No son pocos los elementos iconográficos que la publicidad deportiva toma de la Antigüedad Clásica, del mundo de los gladiadores o de los dioses, y se los atribuye directamente al fútbol. La dimensión épica es consustancial a la lucha, al enfrentamiento entre países. En ocasiones produce sucedáneos muy logrados de la tensión y dramatismo que encontraríamos en un enfrentamiento real, más aún en los encuentros protagonizados con países que tienen viejos contenciosos entre sí en el mundo no precisamente lúdico de la geopolítica. Los arquetipos del combate afloran. Hay jugadores arrogantes y jugadores humildes; jugadores que desean ganar omitiendo cualquier reconocimiento del contrario o de los propios compañeros; jugadores que hacen gala de valores elevados, respeto al rival, cortesía y compañerismo. Y tenemos, por supuesto, como en todas las epopeyas, a los grandes sacrílegos y traidores, a los malvados que sucumben al dopaje y la corrupción. En los jugadores de fútbol contemporáneos reconocemos elementos antiquísimos de héroes y villanos. Vemos una serie de dignos seguidores de Aquiles, héroes por naturaleza, o de Héctor, héroes por deber. Entre sus entrenadores y directivos igualmente descubrimos a un desabrido y agresivo Agamenón; a un soberbio y descontrolado Áyax que pone en riesgo su integridad física poseído por el exceso de las emociones, el enfado y el rencor; a veces damos con un hombre tranquilo y de maneras pausadas como el sabio rey de Pilos, Néstor. También aquí, en este espectáculo homérico, oscilamos de los dionisíaco a lo apolíneo.

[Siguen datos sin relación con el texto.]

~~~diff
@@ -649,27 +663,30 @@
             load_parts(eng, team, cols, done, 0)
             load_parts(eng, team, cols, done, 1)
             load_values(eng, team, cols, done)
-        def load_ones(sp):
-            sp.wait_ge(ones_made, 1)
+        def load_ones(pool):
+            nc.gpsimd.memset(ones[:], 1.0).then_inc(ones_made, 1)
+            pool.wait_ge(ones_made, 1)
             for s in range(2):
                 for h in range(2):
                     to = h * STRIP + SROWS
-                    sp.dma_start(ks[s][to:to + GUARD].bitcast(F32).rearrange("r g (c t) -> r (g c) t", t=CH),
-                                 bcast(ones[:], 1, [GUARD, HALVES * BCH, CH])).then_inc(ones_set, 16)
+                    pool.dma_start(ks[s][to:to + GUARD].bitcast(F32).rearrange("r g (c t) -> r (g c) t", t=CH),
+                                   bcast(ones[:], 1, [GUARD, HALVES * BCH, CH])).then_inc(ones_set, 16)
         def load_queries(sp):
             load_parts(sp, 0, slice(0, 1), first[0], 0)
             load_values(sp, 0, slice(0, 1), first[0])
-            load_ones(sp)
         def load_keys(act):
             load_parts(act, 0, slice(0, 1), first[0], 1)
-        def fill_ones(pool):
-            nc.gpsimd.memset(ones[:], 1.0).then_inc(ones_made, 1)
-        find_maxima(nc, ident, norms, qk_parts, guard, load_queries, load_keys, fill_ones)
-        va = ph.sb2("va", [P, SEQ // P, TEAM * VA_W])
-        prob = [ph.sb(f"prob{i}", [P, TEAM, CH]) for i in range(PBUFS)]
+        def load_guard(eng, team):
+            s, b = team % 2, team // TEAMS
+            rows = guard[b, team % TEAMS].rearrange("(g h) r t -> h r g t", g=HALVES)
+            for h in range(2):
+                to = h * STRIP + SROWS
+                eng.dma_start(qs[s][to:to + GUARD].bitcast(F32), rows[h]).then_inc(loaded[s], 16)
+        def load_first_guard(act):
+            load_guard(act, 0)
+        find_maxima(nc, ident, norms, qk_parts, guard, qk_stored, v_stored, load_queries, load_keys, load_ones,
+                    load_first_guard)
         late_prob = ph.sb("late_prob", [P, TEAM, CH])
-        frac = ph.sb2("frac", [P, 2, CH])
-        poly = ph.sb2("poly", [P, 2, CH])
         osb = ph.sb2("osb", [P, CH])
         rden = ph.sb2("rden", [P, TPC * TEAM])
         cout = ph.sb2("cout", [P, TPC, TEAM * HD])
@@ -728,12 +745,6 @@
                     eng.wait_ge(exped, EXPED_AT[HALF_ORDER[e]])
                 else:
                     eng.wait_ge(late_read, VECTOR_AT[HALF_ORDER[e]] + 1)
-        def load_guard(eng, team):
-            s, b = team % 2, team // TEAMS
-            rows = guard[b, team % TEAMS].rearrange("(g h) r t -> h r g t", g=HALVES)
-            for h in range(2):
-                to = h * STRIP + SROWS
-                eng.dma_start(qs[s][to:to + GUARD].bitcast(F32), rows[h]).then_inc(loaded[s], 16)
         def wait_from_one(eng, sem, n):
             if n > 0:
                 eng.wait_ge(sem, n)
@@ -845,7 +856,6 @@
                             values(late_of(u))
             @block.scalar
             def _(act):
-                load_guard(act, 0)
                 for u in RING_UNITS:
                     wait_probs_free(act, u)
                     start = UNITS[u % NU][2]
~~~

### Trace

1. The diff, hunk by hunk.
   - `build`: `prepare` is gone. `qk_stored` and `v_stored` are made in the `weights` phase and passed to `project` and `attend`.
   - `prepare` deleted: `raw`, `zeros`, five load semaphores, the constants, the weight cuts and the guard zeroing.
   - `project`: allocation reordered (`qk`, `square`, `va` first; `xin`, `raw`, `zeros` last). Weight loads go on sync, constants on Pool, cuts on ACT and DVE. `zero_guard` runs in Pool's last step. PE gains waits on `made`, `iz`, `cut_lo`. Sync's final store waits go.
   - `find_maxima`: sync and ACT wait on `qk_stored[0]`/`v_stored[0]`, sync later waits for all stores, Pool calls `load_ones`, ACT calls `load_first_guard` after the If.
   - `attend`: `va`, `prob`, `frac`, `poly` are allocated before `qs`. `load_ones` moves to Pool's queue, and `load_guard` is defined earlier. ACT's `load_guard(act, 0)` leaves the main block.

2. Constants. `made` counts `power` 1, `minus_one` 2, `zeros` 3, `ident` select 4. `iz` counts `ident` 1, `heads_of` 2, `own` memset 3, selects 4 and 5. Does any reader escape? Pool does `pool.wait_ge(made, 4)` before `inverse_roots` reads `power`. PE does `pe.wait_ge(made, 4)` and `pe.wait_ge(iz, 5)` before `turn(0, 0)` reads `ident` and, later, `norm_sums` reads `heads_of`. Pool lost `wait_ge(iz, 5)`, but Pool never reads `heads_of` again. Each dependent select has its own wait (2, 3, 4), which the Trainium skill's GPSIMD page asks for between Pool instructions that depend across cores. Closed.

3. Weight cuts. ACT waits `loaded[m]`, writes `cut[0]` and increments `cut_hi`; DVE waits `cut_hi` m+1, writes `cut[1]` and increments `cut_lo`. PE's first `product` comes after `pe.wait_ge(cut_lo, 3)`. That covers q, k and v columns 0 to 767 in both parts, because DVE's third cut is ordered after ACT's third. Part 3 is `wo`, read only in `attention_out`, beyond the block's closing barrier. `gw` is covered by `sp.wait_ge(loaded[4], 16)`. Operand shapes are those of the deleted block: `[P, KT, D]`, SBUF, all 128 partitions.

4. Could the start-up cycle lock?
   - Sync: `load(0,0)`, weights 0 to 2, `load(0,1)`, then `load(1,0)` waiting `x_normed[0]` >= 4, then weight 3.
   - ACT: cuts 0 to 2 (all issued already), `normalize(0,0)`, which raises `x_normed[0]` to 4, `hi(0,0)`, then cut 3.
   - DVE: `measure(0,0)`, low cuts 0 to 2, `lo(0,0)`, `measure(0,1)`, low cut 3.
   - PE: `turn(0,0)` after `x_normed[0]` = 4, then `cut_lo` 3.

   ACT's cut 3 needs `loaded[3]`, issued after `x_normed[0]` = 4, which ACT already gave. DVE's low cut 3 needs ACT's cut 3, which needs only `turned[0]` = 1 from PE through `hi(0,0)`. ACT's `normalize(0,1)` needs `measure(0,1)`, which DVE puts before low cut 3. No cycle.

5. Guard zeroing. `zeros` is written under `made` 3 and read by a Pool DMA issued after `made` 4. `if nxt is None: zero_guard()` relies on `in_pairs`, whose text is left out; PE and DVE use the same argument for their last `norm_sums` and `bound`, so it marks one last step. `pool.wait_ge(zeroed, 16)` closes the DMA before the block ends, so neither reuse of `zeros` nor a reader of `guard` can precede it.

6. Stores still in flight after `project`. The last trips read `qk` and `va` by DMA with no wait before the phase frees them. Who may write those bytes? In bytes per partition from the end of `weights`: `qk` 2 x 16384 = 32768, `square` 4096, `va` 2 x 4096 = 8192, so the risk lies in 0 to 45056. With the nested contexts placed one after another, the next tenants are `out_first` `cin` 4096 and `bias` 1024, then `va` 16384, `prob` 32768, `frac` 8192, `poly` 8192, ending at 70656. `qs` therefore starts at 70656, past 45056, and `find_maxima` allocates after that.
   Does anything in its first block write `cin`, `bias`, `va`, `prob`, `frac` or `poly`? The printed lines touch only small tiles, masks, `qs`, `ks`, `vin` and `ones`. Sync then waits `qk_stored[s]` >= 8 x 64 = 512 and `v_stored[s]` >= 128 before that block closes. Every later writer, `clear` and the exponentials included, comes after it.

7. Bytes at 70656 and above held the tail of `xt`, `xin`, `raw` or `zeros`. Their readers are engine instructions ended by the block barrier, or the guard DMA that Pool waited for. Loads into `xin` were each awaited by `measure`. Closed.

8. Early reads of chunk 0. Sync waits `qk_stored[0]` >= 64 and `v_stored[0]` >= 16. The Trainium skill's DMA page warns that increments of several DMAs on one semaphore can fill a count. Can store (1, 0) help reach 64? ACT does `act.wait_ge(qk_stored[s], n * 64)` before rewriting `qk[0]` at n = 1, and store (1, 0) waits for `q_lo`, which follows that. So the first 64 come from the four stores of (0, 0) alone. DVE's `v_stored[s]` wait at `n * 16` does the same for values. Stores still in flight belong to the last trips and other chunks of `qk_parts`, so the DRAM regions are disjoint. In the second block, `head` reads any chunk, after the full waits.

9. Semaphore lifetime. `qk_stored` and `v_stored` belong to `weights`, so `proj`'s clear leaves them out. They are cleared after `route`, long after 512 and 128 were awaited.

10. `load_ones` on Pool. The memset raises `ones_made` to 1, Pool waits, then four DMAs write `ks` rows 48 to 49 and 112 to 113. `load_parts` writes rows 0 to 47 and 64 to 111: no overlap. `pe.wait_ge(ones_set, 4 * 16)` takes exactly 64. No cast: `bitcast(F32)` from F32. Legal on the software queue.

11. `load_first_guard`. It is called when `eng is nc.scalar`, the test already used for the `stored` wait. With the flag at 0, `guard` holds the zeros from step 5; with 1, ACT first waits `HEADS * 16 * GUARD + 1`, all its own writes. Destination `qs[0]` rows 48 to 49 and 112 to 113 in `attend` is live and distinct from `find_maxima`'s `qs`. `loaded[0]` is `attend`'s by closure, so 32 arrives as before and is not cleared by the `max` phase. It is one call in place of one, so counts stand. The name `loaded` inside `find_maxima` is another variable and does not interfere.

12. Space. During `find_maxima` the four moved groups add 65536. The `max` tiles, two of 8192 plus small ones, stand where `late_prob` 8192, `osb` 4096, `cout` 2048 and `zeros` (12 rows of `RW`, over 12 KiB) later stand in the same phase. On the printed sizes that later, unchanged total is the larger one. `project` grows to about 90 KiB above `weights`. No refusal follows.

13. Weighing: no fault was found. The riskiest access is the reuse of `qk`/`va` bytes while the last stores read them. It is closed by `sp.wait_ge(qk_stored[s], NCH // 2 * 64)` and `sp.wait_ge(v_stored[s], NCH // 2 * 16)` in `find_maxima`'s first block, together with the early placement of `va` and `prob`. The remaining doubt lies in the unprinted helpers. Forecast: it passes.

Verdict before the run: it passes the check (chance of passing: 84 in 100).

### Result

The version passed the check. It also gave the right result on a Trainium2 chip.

A despecho del más que evidente dominio del dinero y del márquetin entran en acción palabras ancestrales que nadie pronuncia en la vida cotidiana salvo en el juego o en las guerras auténticas: lealtad, orgullo, confianza, dolor, esperanza. También los elementos atávicos aparecen entre los espectadores que se sienten como el auténtico coro de la tragedia, que experimentan episodios más allá de la alegría y desgarros por encima del dolor durante el desarrollo del partido, cuya observación es en mayor parte participación emocional, visceral, puramente sentimental. No hay reflexión durante el juego salvo la de los entrenadores, antiguos jugadores que con el ocaso de sus fuerzas físicas exhiben experiencia y un extraordinario conocimiento técnico.

El futbol es uno de los mitos que conforman nuestra sociedad contemporánea, a su belleza y teatralidad, colorido y brillante ejecución técnica, se le añade ahora la garante precisión del VAR, que es tanto como reconocer que el ser humano ha creado un juego que le supera y necesita de la ayuda técnica, de la visión artificial para atrapar el momento decisivo de la jugada, el gol o la falta que los ojos humanos no pueden captar. Todo ello nos reafirma en lo difícil que es dominar el espíritu del juego una vez que se ha desatado, su carácter autónomo y atávico, ancestral, guerrero, épico y primitivo, amante de la fuerza y de aplastar al enemigo. Su más que frecuente uso para el dominio demagógico de la masa en política y para ofender y vituperar a un rival al que aún no se puede atacar por métodos más expeditivos advierte contra esta otra vertiente demoniaca de un espectáculo que consigue que miles, millones, de personas obren enfervorecidamente en todo el mundo al mismo tiempo. A través del entramado de curvas y líneas de su cancha, imagen cósmica del mundo cruzado por la esfera solar, se oyen las voces de los dioses sin nombre que dejamos en las profundidades milenios atrás. Todavía nos hablan y la humanidad aún los escucha.